This evening Sarah will be baptized. The Vigil readings give us the opportunity to explore how Baptism’s roots   go far beyond Jesus all the way back to creation.  The place we’ll start is Paul; he tells us we are baptized into Christ’s death, not a real comforting thought. Paul’s reasoning is simple:    when we die because we are connected to Jesus death by baptism, by baptism we are connected to Jesus’ resurrection, and we will as Paul writes: walk in newness of life.  It’s a story captured in a baptismal liturgy of a remote people whose fonts look like small water-filled coffins; and whose children are plunged into them as the priest shouts:  “I kill you,” and who witness their children are raised high as the priest proclaims:  “and raise you in Christ!” It’s dramatic;  almost as dramatic as the connection baptism has with all of scripture. So, off we go, and plunge into the darkness of chaos.

And that what it was, all darkness and chaos, but also the lack of reason the lack of relationship the lack of love. The first thing God does is to show up, ruach – wind, spirit, or breath; and then God sings, harmonics of love burst forth first in light, not illumination, but presence a declaration I am here! And then there was all sorts of stuff, including the light of illumination, by which we see the world, and by which we perceive truth.

On the very last day we are created. Two bits are critical. One is that we are created in the image of God; that doesn’t mean we look like God; it means we bear, or carry, God’s image into the world. Imago Dei Signifier, it’s not as poetic as I’d hope, but you get the point.  Second: God makes us male and female in God’s image. I, she, we, are all forged as Imago Dei Signifier; none more so than any other, for sum of us all is less than a mere passing of infinite love.

The last thing God does is to call us to vocation. We are to:  fill the earth and subdue it; and have dominion over … over every living thing… Remember this is an agricultural vocation, tilling the earth. To subdue and dominate is to bring forth earth’s bounty. This is a calling to be stewards, the care takers of every living thing.

Famine drives the Hebrews into Egypt. They survive, they grow in to an overly prosperous people, and the new Pharaoh enslaves them. God calls Moses, to lead the Hebrews from slavery to freedom. It requires a dramatic set of signs, including the death of every first born Egyptian. They are making their way out of Egypt when Pharaoh decides: Nope this isn’t going to happen. and sets out after the Hebrews, who panic. Why? Have they already forgotten all those divine signs, I guess so, Pharaoh seems to have. Or do they not quite trust God and faced with death, reflexively turn back to the deceptive ways of worldly power? Moses tells them: Do not be afraid, stand firm, and witness the salvation God will provide for you today. They do, and witness a massive technological failure, it’s amazing what mud will do to the best we can think up, and the Egyptian army drowns as they dance to Miriam’s song on the shores of the sea. You would think it be unforgettable.

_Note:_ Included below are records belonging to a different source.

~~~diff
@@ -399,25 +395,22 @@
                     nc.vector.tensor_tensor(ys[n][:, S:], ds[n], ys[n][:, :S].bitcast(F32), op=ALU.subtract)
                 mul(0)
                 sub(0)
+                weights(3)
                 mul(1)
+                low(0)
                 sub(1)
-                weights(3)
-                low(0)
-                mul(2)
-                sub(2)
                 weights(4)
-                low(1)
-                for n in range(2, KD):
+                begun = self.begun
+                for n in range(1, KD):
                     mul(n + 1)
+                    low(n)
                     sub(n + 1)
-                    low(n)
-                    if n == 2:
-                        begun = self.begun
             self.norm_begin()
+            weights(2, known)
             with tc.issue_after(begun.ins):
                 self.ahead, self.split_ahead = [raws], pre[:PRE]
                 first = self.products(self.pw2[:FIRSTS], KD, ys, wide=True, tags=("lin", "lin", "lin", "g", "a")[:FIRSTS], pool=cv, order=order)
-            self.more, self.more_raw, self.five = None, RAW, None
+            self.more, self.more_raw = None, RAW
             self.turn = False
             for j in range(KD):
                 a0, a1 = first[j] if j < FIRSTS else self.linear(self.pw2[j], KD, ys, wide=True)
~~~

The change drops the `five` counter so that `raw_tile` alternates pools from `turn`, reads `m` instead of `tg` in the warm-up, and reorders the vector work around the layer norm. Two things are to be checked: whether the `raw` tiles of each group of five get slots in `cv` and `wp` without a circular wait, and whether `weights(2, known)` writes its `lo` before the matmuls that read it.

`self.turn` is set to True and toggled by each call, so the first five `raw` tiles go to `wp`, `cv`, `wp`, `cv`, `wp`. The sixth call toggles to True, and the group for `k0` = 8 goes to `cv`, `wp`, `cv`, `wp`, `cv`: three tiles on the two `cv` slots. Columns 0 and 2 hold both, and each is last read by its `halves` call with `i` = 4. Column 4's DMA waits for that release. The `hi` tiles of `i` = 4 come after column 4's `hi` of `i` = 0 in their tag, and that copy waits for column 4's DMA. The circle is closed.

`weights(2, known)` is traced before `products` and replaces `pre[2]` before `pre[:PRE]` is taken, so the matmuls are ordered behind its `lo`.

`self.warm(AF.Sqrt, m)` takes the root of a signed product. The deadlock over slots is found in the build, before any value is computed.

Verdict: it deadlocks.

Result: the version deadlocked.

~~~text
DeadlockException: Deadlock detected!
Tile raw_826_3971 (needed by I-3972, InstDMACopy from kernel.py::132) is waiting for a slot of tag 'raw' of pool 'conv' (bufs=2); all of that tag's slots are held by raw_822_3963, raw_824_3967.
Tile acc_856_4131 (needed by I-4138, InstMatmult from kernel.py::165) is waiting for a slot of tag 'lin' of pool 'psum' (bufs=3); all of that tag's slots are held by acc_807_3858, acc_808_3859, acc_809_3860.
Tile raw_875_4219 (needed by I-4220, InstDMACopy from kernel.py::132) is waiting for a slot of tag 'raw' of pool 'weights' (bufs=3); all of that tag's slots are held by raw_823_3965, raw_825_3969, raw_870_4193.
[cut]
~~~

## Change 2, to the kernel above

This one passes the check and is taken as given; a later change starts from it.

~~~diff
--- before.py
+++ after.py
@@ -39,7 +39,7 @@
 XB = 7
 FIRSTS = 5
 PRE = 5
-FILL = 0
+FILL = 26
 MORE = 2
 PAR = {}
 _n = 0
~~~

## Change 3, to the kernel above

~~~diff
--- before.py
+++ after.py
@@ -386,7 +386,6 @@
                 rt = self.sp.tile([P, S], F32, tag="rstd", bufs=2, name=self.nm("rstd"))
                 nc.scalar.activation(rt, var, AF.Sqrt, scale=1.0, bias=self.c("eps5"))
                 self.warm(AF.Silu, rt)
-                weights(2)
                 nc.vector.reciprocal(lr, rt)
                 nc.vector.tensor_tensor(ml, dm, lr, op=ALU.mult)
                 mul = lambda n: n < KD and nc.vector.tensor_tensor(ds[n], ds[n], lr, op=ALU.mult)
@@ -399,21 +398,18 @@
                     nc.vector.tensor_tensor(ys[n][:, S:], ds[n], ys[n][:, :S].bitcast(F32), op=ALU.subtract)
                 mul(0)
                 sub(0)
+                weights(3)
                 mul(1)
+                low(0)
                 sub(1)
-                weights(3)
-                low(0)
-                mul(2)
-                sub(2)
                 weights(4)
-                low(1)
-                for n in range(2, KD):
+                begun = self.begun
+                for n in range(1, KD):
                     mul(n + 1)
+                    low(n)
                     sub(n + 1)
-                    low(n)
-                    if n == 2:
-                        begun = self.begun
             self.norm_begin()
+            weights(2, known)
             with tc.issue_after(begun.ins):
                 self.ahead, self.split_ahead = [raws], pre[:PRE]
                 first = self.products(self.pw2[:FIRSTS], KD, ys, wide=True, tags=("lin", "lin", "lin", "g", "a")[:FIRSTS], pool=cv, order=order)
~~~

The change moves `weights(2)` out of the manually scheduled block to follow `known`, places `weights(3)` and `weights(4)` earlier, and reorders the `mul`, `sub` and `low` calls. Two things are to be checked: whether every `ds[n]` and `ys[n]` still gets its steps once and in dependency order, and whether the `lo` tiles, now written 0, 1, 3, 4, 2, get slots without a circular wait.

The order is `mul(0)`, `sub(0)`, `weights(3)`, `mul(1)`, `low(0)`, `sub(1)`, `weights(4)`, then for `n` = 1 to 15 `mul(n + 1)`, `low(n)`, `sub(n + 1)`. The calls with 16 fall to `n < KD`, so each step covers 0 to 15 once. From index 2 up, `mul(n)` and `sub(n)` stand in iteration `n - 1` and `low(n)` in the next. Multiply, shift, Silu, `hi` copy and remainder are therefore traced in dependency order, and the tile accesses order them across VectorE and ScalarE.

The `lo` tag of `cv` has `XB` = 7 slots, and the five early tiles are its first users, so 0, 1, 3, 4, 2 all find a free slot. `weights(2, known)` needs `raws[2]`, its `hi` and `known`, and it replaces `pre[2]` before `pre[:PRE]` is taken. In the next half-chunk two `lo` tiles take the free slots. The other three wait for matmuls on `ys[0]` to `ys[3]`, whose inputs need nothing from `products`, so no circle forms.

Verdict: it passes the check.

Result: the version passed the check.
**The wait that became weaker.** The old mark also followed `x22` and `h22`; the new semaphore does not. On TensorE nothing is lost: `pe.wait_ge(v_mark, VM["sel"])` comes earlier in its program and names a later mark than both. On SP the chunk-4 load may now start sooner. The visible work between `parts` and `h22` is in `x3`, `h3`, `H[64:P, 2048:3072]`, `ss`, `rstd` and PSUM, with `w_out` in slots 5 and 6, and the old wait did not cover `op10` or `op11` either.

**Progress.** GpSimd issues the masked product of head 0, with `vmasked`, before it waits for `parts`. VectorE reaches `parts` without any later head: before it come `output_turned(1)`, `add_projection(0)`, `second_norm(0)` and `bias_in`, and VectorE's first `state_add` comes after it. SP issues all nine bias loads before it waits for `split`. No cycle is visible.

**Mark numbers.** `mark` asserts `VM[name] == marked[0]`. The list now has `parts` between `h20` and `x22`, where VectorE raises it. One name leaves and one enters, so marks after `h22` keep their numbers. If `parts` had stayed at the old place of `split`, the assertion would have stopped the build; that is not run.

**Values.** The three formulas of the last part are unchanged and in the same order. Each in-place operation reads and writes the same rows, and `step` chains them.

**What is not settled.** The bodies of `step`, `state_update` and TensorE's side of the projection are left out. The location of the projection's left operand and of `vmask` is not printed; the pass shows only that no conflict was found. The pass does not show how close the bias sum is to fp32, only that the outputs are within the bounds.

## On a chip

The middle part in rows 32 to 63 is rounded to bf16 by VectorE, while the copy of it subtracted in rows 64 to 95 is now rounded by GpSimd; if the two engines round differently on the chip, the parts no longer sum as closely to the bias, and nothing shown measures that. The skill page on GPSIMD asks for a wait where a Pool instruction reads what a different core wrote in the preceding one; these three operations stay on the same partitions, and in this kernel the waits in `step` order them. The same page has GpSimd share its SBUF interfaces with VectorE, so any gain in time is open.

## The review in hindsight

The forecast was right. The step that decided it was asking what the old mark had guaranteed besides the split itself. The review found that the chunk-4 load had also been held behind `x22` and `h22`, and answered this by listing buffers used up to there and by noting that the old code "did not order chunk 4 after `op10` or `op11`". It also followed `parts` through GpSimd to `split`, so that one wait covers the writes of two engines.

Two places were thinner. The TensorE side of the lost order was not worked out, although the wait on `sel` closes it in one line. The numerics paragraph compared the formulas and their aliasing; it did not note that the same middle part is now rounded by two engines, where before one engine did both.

And it was ~ sort of. They enshrine Miriam’s song in liturgy, but pretty much forget everything else. Half a millennia later Isaiah is preaching to Judah, who’s trying to establish their own destiny. Isaiah questions their tactics, their reasoning, and their theology; here they go again, not trusting God. He asks: Why do you spend your money at Macy’s, Dillard’s or Land’s Ends? Why do you seek bargains at Wal-Mart, or Dollar General? What do you think you’re really going to find at Amazon or E-bay?  Thirsty? God provides living water, ~ no charge. Hungry? God provides bread and milk ~ no charge. Isaiah is pointing to the covenant that originally linked them to God. He’s telling Judah God wants to reestablish that covenant. It doesn’t make sense, but that’s God’s way.Isaiah also lets them know God has no worries, what God seeks, God will see.

Another hundred years and this time Zephaniah is speaking to God’s people. The message is the same, trust God, the emphasis is different: God is in your midst, gathering the outcast, healing the sick and broken, transforming shame to praise darkness and chaos to light.

And now we are three days after monumental divine failure, the messiah is dead, crucified at the request of his own people, at the hands of Rome. Mary and Mary go to the tomb. They witness: an earthquake, the appearance of an angel, the guards freeze in fear. They see Jesus and he tells them to go tell his disciples, he will meet them in Galilee.  

We do not know what they expected; none of the above was on the list. I’m not sure what we expect, yes we know about Jesus’ resurrection, but we don’t expect Mary and Mary to be the first apostles, but they are, they are the first people sent to bear witness to the resurrected Jesus.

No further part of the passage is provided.